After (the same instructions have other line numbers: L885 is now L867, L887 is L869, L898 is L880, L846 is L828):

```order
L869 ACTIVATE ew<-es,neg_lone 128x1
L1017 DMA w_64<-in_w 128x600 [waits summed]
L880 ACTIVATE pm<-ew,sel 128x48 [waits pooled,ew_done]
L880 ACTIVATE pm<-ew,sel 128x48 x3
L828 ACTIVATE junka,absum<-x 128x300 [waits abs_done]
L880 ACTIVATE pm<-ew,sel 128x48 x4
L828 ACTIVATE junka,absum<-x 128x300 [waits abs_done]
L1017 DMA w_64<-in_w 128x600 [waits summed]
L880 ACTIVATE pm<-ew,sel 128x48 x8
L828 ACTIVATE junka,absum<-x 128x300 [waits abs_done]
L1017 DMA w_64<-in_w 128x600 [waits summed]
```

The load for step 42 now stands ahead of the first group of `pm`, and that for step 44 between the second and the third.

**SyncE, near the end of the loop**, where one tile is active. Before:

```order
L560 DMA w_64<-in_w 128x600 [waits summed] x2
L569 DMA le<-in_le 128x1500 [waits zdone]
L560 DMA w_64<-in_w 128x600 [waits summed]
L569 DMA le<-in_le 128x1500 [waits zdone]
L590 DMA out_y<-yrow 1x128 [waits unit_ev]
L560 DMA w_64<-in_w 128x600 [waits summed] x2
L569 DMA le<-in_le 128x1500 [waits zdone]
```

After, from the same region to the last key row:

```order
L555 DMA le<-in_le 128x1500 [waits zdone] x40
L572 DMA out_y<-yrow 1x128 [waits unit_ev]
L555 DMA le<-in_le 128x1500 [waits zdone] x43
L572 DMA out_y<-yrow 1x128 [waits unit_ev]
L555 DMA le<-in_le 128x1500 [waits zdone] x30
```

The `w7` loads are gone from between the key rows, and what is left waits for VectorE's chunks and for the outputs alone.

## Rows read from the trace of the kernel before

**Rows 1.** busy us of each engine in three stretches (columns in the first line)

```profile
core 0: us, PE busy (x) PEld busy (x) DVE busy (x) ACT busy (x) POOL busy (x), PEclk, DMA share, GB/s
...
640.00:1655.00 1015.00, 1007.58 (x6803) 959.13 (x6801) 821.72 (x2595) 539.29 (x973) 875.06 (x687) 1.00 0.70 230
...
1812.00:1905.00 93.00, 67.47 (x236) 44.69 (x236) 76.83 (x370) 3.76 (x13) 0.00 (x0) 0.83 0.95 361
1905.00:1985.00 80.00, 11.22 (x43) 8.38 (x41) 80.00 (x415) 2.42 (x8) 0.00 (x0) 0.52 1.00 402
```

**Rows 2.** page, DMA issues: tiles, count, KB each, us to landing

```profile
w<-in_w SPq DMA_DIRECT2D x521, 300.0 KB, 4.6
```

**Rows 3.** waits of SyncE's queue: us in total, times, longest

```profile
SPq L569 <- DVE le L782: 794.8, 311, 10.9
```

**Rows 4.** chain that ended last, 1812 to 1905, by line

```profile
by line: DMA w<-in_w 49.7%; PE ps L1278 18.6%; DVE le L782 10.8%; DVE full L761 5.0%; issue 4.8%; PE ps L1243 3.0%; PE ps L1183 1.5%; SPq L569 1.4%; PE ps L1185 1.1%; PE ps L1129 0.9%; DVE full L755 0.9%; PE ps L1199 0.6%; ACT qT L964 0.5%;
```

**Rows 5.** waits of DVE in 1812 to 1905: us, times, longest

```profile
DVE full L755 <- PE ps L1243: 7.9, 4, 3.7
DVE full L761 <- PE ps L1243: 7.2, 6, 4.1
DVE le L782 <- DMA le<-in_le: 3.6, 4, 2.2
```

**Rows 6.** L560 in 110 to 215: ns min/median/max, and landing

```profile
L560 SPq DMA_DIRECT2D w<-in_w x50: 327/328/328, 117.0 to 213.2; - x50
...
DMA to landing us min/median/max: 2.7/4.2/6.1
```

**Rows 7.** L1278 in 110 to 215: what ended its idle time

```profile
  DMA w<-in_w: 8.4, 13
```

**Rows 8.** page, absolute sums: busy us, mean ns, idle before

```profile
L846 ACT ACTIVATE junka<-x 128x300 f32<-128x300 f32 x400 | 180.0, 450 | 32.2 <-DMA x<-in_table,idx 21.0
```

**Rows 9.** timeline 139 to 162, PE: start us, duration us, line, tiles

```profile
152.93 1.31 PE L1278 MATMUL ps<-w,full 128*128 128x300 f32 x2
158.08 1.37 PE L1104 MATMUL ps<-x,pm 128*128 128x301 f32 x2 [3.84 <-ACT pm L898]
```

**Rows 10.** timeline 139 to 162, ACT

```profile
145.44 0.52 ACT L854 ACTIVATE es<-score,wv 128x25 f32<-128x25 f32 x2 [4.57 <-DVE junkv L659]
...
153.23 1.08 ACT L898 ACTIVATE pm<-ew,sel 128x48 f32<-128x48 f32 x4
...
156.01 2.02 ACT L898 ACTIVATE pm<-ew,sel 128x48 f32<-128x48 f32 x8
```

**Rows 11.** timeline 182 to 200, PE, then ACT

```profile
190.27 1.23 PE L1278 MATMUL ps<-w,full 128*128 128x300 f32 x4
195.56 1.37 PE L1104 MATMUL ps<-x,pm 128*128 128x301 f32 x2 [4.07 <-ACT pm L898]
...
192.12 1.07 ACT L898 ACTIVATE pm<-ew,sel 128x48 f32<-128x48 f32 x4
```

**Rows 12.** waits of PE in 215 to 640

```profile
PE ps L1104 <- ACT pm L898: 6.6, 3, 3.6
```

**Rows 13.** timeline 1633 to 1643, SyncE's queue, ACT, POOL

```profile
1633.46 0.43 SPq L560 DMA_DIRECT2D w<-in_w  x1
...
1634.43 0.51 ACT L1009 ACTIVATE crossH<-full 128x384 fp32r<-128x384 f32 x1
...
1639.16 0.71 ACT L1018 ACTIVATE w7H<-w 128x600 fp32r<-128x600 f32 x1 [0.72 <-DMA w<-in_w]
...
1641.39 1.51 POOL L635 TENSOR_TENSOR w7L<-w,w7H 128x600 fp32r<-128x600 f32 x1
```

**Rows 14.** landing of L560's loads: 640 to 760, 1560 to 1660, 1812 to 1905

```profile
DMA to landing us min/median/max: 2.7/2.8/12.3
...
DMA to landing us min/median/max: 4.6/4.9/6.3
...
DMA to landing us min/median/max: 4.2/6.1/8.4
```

● Task requirements
Select every line in the records above that contains the word "longest".

● Answer for the task
**Rows 3.** waits of SyncE's queue: us in total, times, longest
**Rows 5.** waits of DVE in 1812 to 1905: us, times, longest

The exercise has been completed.